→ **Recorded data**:
┄┄┄┄┄┄┄┄┄┄┄┄┄┄┄┄┄┄┄┄

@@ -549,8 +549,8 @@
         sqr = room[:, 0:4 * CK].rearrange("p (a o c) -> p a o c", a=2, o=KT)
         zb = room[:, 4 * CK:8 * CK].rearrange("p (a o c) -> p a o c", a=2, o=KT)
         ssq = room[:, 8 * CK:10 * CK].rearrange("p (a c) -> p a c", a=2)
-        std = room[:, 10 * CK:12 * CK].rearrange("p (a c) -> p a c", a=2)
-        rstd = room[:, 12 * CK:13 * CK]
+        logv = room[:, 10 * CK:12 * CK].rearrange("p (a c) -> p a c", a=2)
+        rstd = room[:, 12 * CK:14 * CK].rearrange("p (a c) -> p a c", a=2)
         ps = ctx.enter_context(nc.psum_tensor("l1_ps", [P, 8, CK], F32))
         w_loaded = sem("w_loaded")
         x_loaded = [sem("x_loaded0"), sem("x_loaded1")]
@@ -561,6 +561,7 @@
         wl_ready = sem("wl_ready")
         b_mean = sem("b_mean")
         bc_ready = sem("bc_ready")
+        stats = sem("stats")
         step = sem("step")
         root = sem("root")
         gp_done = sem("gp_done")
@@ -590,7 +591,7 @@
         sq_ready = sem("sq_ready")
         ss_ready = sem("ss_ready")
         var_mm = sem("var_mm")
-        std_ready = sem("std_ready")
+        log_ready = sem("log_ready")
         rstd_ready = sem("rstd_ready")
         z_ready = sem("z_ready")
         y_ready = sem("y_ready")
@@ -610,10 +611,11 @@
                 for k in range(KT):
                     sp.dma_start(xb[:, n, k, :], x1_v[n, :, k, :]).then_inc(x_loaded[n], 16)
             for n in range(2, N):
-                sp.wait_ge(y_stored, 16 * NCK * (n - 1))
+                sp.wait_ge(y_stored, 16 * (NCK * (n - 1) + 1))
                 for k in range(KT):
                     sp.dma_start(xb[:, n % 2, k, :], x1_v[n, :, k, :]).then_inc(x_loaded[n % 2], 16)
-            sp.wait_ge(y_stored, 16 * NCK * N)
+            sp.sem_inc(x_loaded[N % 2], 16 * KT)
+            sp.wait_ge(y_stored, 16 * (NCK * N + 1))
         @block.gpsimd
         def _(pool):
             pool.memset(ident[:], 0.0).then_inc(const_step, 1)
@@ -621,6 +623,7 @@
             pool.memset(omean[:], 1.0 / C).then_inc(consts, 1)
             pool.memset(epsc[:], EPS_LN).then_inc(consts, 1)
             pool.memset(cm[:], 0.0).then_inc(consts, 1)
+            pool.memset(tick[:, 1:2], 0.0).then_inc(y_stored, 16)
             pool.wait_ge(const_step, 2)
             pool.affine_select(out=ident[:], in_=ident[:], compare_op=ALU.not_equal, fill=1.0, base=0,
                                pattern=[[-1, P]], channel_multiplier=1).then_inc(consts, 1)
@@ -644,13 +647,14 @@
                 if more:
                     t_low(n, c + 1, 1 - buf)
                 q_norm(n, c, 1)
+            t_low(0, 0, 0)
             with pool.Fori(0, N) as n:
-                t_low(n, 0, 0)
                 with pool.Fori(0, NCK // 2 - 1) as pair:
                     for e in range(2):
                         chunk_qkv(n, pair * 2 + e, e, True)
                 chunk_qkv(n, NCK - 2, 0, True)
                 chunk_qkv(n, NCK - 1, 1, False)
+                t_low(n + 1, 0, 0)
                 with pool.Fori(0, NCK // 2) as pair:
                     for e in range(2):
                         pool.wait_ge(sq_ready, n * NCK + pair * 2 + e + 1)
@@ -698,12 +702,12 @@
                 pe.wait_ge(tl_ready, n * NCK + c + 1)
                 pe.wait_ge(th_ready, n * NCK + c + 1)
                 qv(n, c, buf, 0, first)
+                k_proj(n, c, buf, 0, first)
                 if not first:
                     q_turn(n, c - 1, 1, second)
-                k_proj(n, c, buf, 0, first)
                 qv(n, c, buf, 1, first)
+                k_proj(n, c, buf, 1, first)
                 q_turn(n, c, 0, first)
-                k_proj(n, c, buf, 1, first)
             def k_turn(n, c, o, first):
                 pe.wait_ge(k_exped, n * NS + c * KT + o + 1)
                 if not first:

┄┄┄┄┄┄┄┄┄┄┄┄┄┄┄┄┄┄┄┄

Search the entries for "memset" and copy out each line that has it.

             pool.memset(ident[:], 0.0).then_inc(const_step, 1)
             pool.memset(omean[:], 1.0 / C).then_inc(consts, 1)
             pool.memset(epsc[:], EPS_LN).then_inc(consts, 1)
             pool.memset(cm[:], 0.0).then_inc(consts, 1)
+            pool.memset(tick[:, 1:2], 0.0).then_inc(y_stored, 16)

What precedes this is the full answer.